Feeling frustrated or angry? Therapy can help.
Life can be very frustrating. Traffic, work conflicts, children pushing us to our limits, arguments with family, money worries, and so much more conspire to make life more difficult than it needs to be. Anger is most often the product of frustrating emotions that you have not properly managed.
Even the most loving relationships at times involves conflict and anger. This is especially challenging when one or both of you are prone to anger.
What is Anger Management?
Learning to control anger is a challenge for everyone at times. Recognising the signals of anger and becoming aware of how your anger works is the first step to change. By focussing on the recognition of ‘the warning signs’ that your are becoming angry and implementing techniques you can begin to diffuse the anger before you no longer have control and the emotion escalates.
Anger has signals in our bodies, our emotions, our thinking and our actions. The goal of anger management is not to suppress these feelings but to reduce the intensity associated with this. By being offered alternatives that can help you manage them better, you will find that you will have more control of yourself in situations that you previously felt overwhelmed.
How do I know I need help?
The problem with anger is that it can come out whenever you least expect it leaving your spouse and family feeling deeply affected.
The good news is that you don’t have to live with anger.
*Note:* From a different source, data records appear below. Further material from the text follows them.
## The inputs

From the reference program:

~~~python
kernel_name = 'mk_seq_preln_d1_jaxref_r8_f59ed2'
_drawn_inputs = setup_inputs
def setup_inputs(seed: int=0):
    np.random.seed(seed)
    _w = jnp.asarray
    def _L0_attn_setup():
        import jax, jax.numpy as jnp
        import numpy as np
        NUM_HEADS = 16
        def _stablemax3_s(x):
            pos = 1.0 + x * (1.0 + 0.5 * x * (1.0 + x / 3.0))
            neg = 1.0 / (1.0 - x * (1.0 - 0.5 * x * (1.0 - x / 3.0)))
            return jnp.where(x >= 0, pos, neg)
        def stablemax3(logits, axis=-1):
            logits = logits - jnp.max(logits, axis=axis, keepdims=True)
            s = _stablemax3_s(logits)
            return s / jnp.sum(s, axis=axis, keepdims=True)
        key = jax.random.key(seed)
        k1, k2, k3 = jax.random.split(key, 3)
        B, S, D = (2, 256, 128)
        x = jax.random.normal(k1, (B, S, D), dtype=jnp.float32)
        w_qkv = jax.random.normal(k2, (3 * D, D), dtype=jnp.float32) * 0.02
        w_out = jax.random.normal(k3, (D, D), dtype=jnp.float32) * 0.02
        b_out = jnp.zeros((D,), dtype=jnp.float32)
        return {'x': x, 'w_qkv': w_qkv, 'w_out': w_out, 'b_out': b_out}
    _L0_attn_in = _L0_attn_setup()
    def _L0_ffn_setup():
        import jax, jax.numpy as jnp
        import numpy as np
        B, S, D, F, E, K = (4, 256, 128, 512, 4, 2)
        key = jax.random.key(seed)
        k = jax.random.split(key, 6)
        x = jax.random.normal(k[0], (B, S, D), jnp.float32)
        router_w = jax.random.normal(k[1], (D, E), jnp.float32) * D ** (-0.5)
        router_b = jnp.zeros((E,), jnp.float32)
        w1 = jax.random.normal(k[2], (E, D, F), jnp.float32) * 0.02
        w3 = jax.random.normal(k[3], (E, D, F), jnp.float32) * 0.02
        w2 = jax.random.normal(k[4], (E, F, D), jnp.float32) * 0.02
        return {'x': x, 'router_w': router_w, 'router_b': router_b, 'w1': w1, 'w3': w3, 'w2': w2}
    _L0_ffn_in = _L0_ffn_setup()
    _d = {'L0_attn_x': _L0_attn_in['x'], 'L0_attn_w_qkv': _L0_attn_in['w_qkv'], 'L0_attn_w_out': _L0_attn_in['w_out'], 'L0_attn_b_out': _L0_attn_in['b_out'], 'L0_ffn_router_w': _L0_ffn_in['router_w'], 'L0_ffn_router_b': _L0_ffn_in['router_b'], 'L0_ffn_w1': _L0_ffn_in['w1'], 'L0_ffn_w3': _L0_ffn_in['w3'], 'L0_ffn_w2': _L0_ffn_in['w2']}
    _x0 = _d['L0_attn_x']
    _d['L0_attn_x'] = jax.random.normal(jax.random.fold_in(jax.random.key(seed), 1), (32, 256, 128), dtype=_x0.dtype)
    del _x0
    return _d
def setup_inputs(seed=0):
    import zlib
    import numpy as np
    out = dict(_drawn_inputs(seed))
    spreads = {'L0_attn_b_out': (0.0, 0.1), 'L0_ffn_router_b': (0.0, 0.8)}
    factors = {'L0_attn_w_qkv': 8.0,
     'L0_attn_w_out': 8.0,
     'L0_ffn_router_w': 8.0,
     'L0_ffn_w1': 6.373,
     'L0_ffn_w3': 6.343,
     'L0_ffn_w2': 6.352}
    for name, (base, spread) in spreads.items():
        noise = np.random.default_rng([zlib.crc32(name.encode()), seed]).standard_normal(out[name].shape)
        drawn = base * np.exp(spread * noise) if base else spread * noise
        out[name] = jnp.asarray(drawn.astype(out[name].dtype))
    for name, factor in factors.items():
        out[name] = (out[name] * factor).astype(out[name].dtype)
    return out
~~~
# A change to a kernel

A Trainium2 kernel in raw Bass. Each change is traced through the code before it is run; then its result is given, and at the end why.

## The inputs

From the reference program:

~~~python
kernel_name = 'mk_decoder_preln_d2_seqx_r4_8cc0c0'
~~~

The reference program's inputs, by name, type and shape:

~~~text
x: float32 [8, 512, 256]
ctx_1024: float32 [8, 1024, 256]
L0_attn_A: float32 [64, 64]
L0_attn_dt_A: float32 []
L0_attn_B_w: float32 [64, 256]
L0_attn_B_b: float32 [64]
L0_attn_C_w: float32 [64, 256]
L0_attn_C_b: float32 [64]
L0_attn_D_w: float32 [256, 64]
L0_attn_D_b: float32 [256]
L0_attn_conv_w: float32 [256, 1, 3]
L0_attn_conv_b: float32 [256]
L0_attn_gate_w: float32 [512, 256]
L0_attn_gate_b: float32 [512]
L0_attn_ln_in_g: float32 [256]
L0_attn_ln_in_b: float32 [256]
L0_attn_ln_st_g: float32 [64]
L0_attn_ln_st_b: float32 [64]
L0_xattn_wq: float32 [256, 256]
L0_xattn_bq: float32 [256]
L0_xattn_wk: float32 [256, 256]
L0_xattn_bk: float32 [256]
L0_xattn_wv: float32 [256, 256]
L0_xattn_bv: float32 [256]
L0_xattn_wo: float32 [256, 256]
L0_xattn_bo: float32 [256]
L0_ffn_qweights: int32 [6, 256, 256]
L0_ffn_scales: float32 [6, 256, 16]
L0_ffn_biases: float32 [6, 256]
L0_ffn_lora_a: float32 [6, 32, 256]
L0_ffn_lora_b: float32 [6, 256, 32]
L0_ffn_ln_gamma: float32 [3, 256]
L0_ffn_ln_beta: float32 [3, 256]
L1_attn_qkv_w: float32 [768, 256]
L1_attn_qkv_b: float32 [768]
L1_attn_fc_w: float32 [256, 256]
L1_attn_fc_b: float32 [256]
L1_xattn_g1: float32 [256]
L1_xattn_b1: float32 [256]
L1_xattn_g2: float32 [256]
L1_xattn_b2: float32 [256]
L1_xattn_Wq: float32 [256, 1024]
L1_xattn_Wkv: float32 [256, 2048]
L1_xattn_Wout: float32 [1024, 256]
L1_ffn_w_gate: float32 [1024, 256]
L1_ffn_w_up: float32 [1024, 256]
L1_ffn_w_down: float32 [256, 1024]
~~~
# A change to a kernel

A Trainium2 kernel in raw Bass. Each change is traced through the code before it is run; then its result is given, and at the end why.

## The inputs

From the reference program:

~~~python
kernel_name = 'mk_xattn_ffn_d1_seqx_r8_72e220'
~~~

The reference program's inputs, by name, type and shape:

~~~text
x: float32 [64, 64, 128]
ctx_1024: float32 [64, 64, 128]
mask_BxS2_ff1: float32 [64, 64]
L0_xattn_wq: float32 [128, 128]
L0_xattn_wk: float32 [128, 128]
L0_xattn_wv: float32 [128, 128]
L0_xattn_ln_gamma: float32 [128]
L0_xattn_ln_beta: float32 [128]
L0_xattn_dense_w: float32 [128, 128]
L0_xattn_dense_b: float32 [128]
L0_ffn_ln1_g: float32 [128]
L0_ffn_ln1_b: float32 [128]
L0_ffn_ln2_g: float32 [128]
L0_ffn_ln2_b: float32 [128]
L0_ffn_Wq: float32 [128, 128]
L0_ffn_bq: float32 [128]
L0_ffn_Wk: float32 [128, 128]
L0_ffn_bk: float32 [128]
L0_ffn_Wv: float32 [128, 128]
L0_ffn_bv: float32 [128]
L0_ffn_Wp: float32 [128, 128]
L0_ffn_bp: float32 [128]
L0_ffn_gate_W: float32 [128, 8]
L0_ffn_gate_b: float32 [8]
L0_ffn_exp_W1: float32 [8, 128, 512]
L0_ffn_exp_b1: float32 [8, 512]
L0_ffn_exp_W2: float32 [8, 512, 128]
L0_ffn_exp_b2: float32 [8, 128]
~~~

If you feel you or your partner are unable to cope with your temper or if it’s affecting those around you, counselling can definitely help you.
Are you finding it difficult to manage your anger? Below are a few questions that are intended to help you consider your personal situation more closely.
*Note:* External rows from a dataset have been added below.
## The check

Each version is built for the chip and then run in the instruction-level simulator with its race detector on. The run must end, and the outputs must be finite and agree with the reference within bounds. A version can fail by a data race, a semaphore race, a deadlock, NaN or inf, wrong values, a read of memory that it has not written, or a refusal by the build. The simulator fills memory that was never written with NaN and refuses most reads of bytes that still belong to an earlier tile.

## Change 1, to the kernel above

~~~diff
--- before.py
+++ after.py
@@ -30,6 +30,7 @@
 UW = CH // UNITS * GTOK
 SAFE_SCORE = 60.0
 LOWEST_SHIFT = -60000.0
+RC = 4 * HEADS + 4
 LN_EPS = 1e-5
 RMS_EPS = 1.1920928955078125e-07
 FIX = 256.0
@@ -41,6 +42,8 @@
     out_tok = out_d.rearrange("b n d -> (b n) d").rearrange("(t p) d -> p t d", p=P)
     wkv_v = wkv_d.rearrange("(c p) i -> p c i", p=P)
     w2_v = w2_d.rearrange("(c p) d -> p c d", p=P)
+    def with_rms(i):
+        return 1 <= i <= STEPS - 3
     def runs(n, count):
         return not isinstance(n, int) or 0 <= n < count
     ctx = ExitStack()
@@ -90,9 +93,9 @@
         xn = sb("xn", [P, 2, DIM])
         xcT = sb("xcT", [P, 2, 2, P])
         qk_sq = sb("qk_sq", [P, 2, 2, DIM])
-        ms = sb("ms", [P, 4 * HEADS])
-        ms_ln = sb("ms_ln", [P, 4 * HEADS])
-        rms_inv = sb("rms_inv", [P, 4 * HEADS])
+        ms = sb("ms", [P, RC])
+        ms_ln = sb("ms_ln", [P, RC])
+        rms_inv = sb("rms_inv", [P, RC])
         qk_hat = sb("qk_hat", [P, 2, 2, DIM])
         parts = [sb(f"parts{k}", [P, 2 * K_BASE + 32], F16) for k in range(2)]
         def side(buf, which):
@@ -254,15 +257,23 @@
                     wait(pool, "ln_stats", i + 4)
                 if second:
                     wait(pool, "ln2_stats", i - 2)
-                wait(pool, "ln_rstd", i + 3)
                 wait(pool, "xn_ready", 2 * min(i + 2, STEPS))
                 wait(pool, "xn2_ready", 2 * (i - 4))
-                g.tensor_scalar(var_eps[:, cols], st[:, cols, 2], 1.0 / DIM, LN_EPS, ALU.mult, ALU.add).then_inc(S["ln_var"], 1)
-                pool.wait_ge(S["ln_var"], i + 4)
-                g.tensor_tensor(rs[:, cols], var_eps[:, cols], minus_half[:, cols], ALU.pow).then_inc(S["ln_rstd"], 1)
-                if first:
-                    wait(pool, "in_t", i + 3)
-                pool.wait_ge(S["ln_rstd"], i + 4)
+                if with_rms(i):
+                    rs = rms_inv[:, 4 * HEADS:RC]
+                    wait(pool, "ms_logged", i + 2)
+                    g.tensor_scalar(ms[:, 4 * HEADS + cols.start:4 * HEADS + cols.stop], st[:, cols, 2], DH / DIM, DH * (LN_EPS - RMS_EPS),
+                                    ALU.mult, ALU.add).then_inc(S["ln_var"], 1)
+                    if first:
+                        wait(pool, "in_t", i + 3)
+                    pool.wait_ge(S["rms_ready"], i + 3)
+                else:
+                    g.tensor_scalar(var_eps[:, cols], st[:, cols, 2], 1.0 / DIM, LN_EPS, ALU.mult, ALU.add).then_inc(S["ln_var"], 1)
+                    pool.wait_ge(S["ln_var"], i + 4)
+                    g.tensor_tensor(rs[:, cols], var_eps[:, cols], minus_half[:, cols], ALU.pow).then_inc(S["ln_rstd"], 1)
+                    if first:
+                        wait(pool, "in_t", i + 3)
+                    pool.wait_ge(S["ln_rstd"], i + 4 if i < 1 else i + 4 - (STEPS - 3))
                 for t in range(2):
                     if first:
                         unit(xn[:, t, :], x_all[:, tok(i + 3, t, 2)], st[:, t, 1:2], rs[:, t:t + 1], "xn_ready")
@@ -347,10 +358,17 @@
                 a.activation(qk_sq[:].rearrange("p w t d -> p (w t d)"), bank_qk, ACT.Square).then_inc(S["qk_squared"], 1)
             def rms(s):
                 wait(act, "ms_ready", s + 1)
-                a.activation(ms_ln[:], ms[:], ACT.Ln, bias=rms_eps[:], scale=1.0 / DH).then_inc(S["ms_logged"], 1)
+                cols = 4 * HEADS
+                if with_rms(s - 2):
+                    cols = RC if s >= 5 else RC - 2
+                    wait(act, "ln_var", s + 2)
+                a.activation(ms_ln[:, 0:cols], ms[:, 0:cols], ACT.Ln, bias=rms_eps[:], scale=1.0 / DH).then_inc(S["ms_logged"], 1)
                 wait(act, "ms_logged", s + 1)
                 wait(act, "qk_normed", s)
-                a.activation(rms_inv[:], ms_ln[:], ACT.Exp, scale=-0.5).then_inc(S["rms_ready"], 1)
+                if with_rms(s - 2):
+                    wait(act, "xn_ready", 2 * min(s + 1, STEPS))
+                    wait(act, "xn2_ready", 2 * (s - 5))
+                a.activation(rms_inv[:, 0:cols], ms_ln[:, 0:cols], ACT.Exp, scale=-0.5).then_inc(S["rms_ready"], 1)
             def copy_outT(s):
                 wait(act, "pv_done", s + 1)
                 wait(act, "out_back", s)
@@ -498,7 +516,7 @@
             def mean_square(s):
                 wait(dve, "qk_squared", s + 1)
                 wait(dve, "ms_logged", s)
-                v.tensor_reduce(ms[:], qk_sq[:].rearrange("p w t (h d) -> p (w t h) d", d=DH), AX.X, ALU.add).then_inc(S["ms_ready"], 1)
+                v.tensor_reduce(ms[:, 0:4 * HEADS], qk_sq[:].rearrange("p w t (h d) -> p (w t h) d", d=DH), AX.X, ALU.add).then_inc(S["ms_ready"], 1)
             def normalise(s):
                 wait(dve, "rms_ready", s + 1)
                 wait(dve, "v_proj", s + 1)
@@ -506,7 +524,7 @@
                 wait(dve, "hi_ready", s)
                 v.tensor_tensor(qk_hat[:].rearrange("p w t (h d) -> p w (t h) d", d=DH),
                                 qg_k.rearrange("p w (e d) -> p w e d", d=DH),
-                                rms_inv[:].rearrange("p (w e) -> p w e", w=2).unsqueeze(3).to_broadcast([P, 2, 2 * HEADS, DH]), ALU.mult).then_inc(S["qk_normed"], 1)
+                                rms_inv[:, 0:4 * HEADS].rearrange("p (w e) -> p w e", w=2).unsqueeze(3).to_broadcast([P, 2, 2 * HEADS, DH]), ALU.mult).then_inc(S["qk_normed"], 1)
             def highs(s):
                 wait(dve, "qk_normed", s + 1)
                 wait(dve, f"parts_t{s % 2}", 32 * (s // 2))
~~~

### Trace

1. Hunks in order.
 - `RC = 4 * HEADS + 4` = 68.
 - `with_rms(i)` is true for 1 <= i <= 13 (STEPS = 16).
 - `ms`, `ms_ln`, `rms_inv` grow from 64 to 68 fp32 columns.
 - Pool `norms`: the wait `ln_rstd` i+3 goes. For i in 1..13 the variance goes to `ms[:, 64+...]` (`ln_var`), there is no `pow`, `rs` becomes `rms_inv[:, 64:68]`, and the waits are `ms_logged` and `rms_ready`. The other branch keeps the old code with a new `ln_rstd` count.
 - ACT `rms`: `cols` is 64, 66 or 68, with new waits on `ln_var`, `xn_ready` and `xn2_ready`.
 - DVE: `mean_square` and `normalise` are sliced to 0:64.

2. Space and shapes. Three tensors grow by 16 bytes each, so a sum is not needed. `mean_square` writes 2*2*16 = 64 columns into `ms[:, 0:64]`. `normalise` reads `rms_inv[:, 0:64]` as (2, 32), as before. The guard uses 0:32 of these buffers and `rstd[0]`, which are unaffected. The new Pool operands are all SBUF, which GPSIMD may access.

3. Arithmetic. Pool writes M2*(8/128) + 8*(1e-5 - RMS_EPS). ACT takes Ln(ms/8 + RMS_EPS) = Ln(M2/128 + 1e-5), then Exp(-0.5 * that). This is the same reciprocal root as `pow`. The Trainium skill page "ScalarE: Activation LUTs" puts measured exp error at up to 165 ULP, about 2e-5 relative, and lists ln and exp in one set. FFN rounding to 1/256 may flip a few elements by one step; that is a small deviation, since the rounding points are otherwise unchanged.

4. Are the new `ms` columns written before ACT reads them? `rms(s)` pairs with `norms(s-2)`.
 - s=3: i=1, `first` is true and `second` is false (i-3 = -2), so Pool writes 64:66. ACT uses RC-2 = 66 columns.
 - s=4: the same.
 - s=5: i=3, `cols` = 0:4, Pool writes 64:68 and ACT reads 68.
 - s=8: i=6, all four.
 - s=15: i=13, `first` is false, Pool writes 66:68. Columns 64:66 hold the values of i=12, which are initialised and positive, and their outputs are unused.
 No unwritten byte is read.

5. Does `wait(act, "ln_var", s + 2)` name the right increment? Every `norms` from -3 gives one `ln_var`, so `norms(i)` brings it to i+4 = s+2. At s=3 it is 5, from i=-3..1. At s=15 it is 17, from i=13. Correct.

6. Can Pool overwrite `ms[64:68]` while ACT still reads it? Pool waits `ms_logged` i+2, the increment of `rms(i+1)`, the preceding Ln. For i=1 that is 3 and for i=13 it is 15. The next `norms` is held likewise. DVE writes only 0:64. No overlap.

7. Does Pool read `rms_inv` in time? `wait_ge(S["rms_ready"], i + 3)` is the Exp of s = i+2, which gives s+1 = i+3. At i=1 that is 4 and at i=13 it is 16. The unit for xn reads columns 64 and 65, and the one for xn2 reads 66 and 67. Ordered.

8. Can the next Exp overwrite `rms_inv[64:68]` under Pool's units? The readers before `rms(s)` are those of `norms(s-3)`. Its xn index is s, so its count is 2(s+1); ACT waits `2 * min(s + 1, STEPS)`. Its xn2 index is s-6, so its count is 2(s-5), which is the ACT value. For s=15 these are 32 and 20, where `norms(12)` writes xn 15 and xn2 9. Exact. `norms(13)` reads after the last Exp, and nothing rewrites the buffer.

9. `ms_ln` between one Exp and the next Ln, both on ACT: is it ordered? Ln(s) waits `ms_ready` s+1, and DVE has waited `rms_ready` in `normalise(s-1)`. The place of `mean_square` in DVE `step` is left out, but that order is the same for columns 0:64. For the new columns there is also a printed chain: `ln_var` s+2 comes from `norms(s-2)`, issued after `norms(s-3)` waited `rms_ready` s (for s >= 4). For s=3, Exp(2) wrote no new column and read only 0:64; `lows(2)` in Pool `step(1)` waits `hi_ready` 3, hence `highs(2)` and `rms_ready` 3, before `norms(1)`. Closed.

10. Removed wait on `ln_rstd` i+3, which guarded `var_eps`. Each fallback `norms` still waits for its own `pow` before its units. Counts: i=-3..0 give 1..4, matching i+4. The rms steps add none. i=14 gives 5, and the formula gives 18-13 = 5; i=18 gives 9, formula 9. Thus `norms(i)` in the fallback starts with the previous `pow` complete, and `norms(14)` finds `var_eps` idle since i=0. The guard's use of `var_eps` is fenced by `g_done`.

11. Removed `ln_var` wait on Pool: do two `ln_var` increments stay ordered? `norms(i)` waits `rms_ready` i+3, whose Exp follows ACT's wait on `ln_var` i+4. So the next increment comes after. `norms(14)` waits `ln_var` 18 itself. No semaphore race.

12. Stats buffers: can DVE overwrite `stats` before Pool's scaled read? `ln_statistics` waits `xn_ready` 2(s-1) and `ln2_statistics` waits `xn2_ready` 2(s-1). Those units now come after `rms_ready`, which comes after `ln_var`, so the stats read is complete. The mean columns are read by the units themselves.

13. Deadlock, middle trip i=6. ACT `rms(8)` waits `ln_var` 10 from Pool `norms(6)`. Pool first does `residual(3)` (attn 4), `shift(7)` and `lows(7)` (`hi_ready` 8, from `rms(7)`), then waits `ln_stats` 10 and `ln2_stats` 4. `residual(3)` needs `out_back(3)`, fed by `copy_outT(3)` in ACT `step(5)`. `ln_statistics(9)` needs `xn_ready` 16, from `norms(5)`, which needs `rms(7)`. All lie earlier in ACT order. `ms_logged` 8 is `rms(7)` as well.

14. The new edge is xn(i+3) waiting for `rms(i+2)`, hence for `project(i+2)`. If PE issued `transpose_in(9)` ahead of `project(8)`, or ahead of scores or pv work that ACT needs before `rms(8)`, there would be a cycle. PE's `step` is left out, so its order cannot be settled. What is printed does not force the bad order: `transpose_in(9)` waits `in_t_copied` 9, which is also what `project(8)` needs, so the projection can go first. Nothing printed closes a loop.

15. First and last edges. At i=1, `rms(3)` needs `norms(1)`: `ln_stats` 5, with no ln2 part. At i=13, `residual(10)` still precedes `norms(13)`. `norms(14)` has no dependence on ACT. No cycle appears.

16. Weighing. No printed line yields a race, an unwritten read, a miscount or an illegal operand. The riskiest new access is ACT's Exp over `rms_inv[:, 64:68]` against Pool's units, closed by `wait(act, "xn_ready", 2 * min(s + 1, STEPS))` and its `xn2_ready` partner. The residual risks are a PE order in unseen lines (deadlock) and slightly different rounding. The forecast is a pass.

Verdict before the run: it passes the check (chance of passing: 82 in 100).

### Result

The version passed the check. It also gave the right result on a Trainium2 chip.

- Do I find it difficult to control my anger?
- Does it come out in ways that hurt others or yourself?
- Is it disproportionate to the situation?
- Do you struggle expressing feelings other than anger?
- Do you become angry on a regular basis?
What to expect
Anger management in the context of couples counselling focuses on helping you find more effective ways to manage your anger, even if the rest of your life does not change.
Better still, in helping you to manage your anger, it can actually reduce the number of incidents—particularly conflicts with others—that make you angry in the first place. You can’t change if you do not know what’s wrong, and your therapist will help you and your partner identify problematic thoughts and feelings.
Some of the things we’ll talk about include:
How anger affects your life and relationship and creates a cycle of issues
What contributes to your anger
Healthy expressions of anger versus destructive/abusive expressions of anger.
Common relationship problems and how to safely address them
Gentle questioning of your behaviour and habits
Help setting and working toward specific goals
Assistance managing challenging emotions
- Help understanding whether this relationship is one worth preserving
Support can lessen your burden
You should never be afraid to reach out when you think that you might need help. For many, the decision to seek counselling can be a tough one, and many clients come to me with intense anxiety about the process. I want to assure you that counselling changes lives every day, and can save even the most deeply troubled relationships. You may be surprised at how quickly you can benefit your relationship and your life.
What if my partner doesn’t want to come to counselling?
This will be a judgement-free and compassionate space to discuss your feelings without worrying about those feelings being revealed to another person. Even if your partner refuses to come, counselling can help you find better ways to manage your own reactions to either your own or your partner’s anger.